#### Goal of the exercise
The lines below that include "loop" are to be found and copied.
*** Opening Records shown ***
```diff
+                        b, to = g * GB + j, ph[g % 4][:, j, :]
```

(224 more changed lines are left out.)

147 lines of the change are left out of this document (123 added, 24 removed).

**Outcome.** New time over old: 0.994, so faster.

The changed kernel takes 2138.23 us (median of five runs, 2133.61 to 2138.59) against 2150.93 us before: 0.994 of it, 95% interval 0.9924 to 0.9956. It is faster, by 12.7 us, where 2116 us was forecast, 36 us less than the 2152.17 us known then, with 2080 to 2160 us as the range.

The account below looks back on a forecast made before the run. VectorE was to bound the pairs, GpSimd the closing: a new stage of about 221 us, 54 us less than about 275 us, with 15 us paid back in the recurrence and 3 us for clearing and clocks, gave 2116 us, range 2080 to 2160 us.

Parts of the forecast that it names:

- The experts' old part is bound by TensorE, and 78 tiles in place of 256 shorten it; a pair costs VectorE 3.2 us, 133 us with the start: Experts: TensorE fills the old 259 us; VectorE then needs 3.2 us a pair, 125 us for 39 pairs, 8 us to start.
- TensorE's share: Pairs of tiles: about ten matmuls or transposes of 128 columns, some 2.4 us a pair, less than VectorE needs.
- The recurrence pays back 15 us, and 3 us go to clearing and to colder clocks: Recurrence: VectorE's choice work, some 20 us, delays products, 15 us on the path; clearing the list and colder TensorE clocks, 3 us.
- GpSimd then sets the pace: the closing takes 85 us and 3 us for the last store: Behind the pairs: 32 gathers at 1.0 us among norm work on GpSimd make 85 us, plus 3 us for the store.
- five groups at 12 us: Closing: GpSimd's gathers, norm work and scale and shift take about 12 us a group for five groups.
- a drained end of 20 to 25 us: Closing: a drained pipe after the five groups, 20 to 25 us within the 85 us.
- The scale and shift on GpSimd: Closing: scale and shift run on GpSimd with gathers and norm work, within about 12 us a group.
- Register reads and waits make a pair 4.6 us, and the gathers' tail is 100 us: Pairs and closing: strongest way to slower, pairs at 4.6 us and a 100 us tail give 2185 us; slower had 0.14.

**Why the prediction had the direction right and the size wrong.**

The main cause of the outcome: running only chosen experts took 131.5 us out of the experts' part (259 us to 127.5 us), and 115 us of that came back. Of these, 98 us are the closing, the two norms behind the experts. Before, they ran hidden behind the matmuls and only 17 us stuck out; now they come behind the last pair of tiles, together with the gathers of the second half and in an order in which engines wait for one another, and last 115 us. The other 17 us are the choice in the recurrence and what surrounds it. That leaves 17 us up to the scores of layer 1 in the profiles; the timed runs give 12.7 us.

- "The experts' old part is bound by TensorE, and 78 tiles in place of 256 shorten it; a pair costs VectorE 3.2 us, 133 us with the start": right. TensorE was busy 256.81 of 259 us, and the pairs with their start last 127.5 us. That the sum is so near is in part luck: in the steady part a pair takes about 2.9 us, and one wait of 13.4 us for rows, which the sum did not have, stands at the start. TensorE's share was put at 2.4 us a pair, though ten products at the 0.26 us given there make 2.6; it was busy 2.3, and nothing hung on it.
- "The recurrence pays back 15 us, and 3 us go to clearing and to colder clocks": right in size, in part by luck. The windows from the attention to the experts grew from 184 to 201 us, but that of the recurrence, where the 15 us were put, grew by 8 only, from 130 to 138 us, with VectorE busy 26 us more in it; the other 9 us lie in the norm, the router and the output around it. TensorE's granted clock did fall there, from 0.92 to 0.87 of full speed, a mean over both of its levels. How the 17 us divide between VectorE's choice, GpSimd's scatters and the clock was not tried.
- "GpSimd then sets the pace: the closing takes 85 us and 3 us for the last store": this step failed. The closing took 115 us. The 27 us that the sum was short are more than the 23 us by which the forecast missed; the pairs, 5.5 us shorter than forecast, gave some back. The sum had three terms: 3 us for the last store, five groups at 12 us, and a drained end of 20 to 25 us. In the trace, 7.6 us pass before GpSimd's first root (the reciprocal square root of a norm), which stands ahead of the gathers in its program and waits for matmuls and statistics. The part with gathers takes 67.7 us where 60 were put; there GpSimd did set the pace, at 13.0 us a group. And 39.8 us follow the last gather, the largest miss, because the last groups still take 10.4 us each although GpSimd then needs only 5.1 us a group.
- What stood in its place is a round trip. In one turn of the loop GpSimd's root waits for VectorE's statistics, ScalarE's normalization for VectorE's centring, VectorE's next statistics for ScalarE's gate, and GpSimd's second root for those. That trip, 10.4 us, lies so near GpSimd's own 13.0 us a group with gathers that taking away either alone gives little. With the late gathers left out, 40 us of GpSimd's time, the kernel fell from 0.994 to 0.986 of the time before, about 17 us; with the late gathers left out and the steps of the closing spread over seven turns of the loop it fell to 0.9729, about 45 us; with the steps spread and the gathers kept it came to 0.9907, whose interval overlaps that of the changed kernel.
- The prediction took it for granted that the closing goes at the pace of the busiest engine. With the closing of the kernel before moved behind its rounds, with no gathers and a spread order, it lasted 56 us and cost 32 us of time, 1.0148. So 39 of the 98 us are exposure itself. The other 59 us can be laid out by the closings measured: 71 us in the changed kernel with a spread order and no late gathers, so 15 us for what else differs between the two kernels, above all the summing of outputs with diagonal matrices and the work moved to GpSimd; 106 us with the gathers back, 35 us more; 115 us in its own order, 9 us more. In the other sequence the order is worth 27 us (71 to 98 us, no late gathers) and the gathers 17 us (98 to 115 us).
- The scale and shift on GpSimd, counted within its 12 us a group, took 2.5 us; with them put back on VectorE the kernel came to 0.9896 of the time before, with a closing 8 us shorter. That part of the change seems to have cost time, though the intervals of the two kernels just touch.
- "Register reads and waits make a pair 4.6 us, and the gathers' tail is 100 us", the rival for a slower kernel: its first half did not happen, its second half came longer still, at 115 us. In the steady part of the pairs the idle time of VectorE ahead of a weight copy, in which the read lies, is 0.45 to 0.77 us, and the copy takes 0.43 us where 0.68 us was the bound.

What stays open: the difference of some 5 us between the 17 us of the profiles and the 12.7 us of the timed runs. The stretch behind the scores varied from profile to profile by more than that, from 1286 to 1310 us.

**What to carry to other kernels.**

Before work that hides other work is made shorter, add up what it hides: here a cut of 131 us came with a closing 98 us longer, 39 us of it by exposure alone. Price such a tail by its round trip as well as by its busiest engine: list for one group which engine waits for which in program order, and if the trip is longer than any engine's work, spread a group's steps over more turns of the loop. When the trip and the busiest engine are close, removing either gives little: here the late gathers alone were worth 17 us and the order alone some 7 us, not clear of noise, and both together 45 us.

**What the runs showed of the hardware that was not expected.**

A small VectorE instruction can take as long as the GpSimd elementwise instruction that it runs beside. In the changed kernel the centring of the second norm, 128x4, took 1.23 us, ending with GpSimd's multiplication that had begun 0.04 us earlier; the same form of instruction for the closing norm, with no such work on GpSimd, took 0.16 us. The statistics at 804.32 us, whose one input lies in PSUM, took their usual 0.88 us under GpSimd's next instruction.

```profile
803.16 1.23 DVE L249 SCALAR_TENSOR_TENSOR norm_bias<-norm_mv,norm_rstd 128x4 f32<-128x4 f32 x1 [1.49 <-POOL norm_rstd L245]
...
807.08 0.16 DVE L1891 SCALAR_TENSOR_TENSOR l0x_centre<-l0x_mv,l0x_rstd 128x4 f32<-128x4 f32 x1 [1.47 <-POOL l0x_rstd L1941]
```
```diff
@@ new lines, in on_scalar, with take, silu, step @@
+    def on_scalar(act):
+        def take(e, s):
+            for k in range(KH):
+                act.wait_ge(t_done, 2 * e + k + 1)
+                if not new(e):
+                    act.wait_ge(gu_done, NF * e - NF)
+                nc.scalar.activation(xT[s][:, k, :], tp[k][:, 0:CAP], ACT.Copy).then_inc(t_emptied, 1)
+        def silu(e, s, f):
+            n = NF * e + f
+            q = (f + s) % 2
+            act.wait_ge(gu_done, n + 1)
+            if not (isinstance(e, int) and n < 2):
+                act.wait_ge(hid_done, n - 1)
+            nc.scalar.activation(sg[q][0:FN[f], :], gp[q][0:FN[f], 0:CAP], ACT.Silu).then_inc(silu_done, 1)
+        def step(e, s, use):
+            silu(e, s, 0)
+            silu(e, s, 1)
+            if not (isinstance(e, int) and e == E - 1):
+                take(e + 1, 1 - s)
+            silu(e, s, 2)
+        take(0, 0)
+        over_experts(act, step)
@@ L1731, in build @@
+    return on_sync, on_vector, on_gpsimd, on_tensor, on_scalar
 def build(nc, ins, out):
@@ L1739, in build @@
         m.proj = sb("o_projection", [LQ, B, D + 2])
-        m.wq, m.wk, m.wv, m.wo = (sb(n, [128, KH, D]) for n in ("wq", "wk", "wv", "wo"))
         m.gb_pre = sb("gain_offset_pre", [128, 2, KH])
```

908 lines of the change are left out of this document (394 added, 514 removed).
*** Closing Records shown ***
*** Opening Records shown ***
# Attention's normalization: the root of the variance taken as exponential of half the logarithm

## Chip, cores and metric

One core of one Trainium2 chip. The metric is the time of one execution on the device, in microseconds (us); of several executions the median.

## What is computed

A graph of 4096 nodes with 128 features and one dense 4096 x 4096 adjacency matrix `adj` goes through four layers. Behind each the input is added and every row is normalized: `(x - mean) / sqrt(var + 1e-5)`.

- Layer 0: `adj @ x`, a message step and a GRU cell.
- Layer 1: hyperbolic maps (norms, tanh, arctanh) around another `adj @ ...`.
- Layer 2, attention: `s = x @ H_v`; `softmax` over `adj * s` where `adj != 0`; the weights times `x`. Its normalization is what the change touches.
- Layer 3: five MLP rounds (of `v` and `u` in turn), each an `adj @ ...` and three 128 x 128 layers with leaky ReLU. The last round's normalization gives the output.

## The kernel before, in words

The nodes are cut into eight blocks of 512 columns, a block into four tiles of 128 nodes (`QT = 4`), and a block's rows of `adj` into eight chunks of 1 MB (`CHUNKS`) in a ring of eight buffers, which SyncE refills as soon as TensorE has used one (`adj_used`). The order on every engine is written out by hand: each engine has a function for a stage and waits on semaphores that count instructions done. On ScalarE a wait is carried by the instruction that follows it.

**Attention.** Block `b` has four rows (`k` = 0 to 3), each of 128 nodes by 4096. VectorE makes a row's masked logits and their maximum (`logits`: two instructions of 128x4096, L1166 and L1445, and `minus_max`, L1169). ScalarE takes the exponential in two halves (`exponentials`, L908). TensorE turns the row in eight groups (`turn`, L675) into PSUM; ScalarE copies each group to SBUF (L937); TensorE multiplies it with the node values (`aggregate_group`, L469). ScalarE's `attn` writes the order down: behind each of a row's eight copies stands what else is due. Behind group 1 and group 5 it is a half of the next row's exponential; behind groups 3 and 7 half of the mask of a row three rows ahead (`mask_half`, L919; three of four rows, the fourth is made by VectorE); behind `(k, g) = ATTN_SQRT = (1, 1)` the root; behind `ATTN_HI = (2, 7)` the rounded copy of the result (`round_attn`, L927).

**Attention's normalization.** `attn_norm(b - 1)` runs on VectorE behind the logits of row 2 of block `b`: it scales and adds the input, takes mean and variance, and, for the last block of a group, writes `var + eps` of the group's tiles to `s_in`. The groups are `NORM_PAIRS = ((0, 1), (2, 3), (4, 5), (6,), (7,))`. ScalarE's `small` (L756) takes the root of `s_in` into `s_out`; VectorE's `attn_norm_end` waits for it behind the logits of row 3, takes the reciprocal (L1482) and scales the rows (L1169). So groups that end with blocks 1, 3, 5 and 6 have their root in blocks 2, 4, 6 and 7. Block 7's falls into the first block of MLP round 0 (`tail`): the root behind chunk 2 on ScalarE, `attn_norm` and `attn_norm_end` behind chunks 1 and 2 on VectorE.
*** Closing Records shown ***
#### Response to the exercise
- What stood in its place is a round trip. In one turn of the loop GpSimd's root waits for VectorE's statistics, ScalarE's normalization for VectorE's centring, VectorE's next statistics for ScalarE's gate, and GpSimd's second root for those. That trip, 10.4 us, lies so near GpSimd's own 13.0 us a group with gathers that taking away either alone gives little. With the late gathers left out, 40 us of GpSimd's time, the kernel fell from 0.994 to 0.986 of the time before, about 17 us; with the late gathers left out and the steps of the closing spread over seven turns of the loop it fell to 0.9729, about 45 us; with the steps spread and the gathers kept it came to 0.9907, whose interval overlaps that of the changed kernel.
Before work that hides other work is made shorter, add up what it hides: here a cut of 131 us came with a closing 98 us longer, 39 us of it by exposure alone. Price such a tail by its round trip as well as by its busiest engine: list for one group which engine waits for which in program order, and if the trip is longer than any engine's work, spread a group's steps over more turns of the loop. When the trip and the busiest engine are close, removing either gives little: here the late gathers alone were worth 17 us and the order alone some 7 us, not clear of noise, and both together 45 us.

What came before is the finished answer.